IRA Volunteers 'murdered', whereas RIC men and British soldiers were merely doing 'their duty'. "I am not saying the security forces were not killing people at that time. But such killings were in spontaneous and occasional affrays." During the current conflict British army killings did "not compare with the atrociousness of the IRA campaign." The security forces are "amongst the true heroes of the Troubles."

He despises Michael Collins, opposed the candidacy of Marys Robinson and McAleese for the presidency, opposed the peace process, supported the release of Paratrooper Lee Clegg (M was "far from convinced that murder, in its full and premeditated sense, was what Clegg had in mind" when the two unarmed teenagers were shot in the back). Later, he admitted to being wrong in some of his opinions, but in subsequent diary entries he was stranded in no man's land, three battalions short of a regiment.

Adopting unionist-speak he refers to Sinn Fein/IRA. Republicans, he says, speak "heathen gibberish", though I suppose I should be thankful that omitted from this book is that appalling piece he wrote describing dead IRA Volunteers as 'the progeny of a sow's litter'. M at his humanitarian best.

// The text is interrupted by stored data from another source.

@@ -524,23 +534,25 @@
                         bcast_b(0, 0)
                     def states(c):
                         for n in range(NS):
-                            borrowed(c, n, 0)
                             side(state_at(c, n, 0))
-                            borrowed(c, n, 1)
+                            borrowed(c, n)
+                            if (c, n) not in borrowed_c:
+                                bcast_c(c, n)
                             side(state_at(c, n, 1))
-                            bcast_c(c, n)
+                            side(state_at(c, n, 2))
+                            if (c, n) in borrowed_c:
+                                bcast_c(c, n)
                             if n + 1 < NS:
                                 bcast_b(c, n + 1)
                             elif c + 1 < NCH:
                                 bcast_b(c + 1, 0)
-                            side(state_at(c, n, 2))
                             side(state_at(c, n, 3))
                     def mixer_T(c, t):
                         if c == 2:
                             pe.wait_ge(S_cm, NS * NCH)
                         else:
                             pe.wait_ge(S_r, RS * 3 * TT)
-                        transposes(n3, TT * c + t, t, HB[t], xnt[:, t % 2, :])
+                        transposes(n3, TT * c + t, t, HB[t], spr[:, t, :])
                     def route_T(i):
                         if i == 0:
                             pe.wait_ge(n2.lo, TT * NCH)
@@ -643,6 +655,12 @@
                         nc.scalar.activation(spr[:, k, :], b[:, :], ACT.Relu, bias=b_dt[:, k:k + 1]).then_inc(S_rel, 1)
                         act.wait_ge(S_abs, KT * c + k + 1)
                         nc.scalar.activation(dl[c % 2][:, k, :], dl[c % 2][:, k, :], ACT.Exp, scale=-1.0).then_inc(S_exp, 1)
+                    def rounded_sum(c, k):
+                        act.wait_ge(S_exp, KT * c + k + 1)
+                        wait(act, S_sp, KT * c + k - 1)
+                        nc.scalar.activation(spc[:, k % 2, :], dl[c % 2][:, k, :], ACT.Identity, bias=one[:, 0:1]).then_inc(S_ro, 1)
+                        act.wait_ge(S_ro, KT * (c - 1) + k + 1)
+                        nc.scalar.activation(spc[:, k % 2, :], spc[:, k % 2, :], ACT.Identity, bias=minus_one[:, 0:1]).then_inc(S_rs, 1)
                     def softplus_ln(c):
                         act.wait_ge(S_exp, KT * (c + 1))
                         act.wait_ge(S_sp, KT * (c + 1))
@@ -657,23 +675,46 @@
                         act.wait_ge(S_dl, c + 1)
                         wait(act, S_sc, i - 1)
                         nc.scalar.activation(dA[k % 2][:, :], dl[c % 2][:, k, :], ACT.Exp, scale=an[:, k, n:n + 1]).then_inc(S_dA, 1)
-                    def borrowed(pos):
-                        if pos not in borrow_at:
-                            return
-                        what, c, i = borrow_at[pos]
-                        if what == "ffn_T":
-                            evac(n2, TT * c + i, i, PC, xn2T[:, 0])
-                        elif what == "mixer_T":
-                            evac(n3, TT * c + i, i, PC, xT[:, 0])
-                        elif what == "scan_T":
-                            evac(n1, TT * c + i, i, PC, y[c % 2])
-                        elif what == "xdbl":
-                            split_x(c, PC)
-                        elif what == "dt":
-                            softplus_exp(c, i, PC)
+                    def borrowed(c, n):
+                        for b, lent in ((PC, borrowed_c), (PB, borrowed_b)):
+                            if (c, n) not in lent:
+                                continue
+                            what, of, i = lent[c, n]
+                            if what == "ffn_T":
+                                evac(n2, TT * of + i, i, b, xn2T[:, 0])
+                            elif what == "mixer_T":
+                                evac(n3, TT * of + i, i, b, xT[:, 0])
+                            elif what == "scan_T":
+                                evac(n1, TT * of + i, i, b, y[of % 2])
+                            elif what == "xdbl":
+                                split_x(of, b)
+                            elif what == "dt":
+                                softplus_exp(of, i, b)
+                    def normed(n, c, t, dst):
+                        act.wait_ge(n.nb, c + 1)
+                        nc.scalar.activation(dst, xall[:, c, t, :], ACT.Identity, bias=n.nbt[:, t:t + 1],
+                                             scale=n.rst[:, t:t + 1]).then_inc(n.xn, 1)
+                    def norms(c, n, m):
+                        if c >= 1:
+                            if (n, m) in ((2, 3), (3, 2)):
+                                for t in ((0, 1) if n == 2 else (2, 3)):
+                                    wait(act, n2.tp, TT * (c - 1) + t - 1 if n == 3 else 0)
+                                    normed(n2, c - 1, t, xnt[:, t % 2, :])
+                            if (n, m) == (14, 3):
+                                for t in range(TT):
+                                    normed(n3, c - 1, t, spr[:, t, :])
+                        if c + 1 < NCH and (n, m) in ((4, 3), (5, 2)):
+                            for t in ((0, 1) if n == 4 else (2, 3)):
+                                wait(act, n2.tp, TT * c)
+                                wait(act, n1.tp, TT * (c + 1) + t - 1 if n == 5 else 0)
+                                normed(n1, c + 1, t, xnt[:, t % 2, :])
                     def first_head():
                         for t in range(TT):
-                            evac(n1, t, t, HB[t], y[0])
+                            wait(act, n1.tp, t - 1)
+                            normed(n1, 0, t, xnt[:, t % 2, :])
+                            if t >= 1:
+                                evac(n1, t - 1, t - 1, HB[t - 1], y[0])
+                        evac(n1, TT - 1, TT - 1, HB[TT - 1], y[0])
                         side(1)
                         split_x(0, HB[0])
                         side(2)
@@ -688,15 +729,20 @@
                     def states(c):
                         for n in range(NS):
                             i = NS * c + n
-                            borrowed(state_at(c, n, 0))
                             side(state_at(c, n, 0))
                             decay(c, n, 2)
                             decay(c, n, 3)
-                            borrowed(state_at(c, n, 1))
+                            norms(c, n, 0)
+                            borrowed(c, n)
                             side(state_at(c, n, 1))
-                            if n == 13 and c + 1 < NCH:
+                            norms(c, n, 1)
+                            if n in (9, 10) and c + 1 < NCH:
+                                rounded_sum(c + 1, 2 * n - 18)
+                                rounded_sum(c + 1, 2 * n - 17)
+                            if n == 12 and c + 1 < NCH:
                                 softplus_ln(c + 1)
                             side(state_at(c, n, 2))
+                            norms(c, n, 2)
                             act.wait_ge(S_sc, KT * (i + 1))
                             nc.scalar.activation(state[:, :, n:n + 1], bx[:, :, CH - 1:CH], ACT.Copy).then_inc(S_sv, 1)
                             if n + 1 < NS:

Five years ago in 'The Spectator' magazine he wrote about an incident in the 1970s when he was working as a journalist in Belfast (and recalls it in this book). He said that he was in a pub in Andersonstown when a fight broke out between two men, one of whom was badly beaten. The IRA arrived to sort out the situation and Myers says that he heard Gerry Adams say to the IRA about one of the men, "Shoot him."

What is extraordinary about this story is the Myers can't remember the name of the bar, the date, who was shot (if anyone was shot), and, strange for a journalist, didn't write about his 'exclusive' at the time. Surprise, surprise, he only remembered the story at the height of the cease-fire in 1995, and used it to denigrate Adams and call into question his commitment to peace.

If you are a fox, a feminist, a single parent, a supporter of neutrality, an opponent of imperialism or an ex-internee, on a country lane in the vicinity of County Wicklow, and you see a bowler-hatted, jaunty, liveried equestrian, puffing up his cheeks to blow his horn, my advice to you is to run for your life, because Squire M takes no prisoners.